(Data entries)
======

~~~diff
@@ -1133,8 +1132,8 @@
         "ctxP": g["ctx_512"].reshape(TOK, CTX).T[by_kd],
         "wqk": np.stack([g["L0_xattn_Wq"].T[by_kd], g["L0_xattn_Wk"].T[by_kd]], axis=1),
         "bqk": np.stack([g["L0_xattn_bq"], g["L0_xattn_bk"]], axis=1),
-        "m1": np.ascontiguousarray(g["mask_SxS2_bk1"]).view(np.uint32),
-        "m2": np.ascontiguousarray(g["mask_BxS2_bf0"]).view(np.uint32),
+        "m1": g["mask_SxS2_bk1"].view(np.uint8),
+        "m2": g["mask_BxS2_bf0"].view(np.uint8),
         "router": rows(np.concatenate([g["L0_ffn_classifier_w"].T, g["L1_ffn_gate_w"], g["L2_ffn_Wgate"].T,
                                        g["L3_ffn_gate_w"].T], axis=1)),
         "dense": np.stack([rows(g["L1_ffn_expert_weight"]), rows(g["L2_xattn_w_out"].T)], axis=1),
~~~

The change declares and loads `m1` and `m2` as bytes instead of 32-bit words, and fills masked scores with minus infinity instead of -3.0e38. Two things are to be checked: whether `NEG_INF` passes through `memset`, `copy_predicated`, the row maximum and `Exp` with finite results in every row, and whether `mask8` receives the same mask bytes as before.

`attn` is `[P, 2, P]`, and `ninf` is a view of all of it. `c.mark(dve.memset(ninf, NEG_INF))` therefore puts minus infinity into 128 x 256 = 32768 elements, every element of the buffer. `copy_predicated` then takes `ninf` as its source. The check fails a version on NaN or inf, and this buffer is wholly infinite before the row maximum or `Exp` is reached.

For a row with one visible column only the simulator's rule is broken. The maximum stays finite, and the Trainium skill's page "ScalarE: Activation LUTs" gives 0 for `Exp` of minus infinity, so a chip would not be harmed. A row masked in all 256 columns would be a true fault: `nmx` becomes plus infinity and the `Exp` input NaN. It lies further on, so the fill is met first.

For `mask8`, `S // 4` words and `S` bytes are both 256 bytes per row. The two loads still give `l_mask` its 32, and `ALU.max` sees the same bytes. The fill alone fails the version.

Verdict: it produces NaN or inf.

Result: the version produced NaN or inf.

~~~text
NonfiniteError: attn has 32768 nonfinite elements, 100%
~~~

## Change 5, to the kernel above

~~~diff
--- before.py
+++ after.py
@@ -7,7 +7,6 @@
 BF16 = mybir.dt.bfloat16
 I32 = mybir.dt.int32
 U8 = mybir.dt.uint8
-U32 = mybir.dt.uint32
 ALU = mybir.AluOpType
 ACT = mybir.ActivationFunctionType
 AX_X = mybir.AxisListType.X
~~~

======

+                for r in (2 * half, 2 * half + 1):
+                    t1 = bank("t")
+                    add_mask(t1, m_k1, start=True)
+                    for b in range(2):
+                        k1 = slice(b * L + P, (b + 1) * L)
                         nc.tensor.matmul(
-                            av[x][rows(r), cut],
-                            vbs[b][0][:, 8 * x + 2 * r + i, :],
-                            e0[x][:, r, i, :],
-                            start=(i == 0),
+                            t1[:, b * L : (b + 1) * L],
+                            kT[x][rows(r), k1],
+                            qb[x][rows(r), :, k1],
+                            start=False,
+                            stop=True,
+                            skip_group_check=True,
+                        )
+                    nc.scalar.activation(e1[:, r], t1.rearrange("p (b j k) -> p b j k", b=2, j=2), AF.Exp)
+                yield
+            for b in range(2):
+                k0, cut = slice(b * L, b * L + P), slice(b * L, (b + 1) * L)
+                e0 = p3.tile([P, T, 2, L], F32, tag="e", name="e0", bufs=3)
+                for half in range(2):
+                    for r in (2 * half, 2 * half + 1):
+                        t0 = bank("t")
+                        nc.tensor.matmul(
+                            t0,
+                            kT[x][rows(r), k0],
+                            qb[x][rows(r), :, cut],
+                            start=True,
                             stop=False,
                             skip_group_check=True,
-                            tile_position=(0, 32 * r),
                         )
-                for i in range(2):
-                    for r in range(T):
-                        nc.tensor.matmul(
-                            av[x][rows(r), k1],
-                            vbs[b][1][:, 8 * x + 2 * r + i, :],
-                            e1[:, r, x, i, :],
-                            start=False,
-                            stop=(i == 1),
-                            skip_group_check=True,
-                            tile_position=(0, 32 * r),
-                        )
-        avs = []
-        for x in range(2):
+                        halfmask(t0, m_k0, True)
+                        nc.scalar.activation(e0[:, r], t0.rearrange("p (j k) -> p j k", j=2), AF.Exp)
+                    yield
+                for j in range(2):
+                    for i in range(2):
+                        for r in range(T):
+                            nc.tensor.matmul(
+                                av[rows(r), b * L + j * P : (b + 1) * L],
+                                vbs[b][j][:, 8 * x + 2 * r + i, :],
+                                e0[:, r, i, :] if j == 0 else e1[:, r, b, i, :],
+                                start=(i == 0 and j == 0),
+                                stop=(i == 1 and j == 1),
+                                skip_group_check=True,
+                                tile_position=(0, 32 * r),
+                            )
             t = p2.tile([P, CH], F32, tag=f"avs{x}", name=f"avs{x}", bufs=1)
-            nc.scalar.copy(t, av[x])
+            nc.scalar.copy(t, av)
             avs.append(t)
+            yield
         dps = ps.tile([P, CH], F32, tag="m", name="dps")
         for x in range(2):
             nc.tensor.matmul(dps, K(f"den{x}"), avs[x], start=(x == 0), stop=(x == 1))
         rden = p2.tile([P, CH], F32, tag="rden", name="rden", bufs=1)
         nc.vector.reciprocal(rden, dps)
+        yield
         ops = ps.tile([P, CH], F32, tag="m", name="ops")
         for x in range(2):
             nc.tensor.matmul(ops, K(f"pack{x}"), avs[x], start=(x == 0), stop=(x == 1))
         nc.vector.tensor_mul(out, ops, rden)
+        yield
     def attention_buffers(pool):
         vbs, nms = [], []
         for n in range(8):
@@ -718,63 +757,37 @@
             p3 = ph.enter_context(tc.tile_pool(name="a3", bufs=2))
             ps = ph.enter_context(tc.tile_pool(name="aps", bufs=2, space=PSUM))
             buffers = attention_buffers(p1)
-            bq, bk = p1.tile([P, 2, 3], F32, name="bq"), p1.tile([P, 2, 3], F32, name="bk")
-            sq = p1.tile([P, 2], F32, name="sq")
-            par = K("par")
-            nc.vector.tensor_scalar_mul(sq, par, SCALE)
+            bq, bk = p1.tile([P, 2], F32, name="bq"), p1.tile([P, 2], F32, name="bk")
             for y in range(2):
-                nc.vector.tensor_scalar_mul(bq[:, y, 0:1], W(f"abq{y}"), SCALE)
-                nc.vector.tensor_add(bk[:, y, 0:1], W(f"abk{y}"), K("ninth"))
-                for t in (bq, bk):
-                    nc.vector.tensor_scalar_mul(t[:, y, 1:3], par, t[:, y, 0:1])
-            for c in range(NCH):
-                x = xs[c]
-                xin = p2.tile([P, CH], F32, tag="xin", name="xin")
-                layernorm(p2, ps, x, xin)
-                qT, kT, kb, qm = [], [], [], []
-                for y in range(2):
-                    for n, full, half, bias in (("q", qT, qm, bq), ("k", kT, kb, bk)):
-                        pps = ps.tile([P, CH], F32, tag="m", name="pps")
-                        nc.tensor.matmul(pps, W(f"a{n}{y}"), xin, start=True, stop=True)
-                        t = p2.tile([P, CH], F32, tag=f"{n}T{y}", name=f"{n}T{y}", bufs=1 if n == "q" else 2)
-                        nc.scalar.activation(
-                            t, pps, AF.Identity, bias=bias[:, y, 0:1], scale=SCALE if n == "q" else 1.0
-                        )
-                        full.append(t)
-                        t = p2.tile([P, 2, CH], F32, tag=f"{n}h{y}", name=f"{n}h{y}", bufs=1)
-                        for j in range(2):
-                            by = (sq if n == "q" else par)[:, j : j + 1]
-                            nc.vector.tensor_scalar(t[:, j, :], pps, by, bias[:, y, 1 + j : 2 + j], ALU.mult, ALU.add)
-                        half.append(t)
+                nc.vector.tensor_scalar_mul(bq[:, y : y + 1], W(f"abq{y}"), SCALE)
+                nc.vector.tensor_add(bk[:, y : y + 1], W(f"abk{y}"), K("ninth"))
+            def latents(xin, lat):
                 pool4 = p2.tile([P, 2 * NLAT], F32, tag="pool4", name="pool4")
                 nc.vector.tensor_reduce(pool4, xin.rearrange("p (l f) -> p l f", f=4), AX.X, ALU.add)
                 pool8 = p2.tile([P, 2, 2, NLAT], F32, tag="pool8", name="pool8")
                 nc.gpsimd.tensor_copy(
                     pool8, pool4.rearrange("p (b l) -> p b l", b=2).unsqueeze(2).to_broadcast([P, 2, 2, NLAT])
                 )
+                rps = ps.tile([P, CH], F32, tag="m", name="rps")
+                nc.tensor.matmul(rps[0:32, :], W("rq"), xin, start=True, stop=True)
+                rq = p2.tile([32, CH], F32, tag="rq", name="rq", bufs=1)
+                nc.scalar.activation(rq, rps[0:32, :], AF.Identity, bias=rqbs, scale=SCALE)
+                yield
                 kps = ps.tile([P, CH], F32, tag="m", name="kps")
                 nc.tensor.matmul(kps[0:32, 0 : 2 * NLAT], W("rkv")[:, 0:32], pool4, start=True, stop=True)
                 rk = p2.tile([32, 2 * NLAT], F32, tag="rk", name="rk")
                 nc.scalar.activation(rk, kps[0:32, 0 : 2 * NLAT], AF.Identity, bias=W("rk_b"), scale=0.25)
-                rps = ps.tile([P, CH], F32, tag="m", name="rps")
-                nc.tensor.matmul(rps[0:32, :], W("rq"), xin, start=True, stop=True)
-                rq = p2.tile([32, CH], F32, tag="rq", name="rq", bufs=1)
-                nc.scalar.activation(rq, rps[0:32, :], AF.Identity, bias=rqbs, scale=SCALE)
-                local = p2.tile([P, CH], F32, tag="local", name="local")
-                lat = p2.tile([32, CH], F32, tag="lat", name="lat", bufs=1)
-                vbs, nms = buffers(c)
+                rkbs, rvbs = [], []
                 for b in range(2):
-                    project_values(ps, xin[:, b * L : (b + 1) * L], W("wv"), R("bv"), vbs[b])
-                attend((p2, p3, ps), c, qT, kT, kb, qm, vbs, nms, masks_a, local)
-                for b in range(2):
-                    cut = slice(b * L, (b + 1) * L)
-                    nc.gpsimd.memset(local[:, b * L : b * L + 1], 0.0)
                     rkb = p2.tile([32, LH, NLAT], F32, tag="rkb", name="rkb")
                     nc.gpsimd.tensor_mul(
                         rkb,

======

* WHAT THE TASK REQUIRES *
Work out how many lines of the data above contain the string "version" and give the number alone.

* COMPLETED TASK *
3